Sunday, October 21, 2007

India seeks to limit foreign investments

Source: Asia Times: India to curb foreign funds deluge

Foreign institutional investors have focused their attention on India since India has emerged as one of the fastest growing economies in the world. For example, over the past ten months, India has received $17 billion in foreign investment. This investment is twice the amount India received in 2006.

The Securities and Exchange Board of India (SEBI) responded to the recent surge of foreign funds flowing into India and driving up the country’s stock markets and currency. The SEBI proposed policy measures that will moderate the capital inflows into India. These measures include restricting offshore derivative instruments, or participatory notes (PN), which foreign investors use to invest in the Indian stock market. Such measures would not allow foreign institutional investors to issue or renew their offshore derivative instruments and the investors must wind up their current position (issued PNs) over 18 months. In addition, sub-accounts of foreign institutional investors would not be able to issue PNs. The stock market reacted to the SEBI’s proposals. The following day, India’s Sensex index fell over 9%.

Participatory notes are “derivative instruments issued against an underlying security.” They are indirect investment instruments. Foreign investors who are not registered to trade on Indian stock markets buy PNs from foreign institutional investors who are registered in India and then use the funds to trade in India on behalf of the PN holders. They are very popular in India because the PN helps foreign investors save on transaction costs and allows the investor to remain anonymous. PNs have contributed $89 billion into the Indian stock market in the past three years.

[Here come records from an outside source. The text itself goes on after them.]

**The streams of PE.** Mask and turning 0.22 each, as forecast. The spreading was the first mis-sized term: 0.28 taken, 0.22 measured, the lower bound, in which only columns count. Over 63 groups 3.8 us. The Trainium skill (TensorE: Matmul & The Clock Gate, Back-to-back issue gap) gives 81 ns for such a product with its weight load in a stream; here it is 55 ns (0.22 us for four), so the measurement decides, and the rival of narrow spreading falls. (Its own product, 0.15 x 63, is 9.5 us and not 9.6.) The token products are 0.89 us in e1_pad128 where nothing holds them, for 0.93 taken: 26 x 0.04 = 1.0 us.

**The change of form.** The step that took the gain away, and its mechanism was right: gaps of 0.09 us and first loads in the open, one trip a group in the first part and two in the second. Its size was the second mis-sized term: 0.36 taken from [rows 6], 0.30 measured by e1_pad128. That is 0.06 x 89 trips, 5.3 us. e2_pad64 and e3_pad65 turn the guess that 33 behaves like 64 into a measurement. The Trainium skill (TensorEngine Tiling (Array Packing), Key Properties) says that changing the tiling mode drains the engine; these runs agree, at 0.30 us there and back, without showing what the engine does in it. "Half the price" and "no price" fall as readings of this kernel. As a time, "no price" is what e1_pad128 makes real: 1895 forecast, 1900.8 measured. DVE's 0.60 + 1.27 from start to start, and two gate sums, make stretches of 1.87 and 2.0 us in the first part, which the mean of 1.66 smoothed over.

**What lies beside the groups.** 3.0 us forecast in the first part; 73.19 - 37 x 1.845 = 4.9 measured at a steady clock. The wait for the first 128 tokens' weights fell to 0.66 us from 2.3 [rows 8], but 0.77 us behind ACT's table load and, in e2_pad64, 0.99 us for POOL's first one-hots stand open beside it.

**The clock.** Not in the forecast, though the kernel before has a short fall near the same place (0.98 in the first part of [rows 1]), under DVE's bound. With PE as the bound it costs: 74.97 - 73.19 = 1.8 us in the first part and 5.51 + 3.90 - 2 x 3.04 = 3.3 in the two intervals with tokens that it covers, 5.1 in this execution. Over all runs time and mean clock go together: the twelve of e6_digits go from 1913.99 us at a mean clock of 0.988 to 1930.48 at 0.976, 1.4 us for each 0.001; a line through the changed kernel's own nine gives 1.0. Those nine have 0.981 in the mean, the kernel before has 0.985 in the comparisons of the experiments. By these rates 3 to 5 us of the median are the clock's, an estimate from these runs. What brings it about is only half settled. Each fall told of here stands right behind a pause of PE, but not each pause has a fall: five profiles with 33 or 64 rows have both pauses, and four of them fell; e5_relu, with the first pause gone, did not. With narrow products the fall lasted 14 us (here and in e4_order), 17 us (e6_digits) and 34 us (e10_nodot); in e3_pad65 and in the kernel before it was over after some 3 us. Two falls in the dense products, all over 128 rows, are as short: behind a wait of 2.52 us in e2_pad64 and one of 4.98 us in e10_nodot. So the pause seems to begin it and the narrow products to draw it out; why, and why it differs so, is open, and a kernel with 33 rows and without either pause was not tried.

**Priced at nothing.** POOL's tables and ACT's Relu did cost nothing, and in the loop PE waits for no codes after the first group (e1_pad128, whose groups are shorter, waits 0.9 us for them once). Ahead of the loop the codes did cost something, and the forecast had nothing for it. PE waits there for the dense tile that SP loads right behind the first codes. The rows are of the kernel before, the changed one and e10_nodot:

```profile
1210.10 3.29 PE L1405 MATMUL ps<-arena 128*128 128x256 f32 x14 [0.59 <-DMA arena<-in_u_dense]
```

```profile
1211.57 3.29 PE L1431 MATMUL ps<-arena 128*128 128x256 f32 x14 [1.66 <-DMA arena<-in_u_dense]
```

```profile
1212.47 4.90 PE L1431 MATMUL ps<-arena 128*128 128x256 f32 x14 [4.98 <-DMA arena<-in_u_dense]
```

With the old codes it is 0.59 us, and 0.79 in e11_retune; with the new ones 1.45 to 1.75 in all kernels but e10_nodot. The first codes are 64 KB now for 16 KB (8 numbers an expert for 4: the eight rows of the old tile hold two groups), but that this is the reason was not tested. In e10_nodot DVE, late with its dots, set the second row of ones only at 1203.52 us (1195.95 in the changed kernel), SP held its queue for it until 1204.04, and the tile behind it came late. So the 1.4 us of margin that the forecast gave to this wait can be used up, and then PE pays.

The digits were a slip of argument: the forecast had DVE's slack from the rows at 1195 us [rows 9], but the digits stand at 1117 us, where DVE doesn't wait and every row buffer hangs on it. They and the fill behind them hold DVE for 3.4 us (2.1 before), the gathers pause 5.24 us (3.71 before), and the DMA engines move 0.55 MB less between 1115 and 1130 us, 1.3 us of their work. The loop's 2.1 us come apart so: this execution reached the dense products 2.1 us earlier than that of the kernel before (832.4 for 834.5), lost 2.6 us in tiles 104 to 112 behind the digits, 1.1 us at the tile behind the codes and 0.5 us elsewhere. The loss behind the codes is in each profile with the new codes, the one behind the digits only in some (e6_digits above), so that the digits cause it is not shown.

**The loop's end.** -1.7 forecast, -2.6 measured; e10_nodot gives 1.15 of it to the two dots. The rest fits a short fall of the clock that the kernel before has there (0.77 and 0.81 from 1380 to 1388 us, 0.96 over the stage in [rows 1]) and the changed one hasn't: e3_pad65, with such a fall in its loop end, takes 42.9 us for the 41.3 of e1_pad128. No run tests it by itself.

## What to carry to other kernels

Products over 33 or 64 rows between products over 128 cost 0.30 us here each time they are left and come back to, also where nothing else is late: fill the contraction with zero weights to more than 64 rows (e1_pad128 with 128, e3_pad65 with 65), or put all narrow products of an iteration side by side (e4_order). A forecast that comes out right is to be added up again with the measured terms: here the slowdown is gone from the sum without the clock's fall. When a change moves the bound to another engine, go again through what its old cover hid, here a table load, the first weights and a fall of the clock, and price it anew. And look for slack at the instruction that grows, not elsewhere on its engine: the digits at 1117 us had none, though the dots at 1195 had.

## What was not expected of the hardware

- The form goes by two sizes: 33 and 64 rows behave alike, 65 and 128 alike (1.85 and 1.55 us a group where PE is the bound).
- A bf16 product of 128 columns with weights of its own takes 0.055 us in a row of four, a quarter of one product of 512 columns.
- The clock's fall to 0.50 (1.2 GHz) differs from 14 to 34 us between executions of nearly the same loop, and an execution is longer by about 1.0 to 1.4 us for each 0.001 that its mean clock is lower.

Most foreign institutional investors do not approve of SEBI’s proposals, believing that restricting PNs will negatively impact the Indian stock market. However, Indian policy makers are not worried about these concerns. An SEBI official clarified that "All SEBI wants is non-expansion for some PN with large positions. There is no proposal to ban PNs and SEBI is looking at simplifying [foreign institutional investor] registration norms so that if foreign investors wish to register in India as [foreign institutional investors], they are most welcome."

For Discussion:
In 1997, Asia suffered a severe financial crisis. At that time there was a strong influx of foreign capital into Asian countries which drove up the prices in the stock market, land, and other parts of the Asian economy. With foreign investment now at an all-time high in India and other Asian countries, will there be a new 2007 or 2008 severe financial crisis in Asia as the stock market and real estate reach new highs? Can India sustain its rapid economic growth?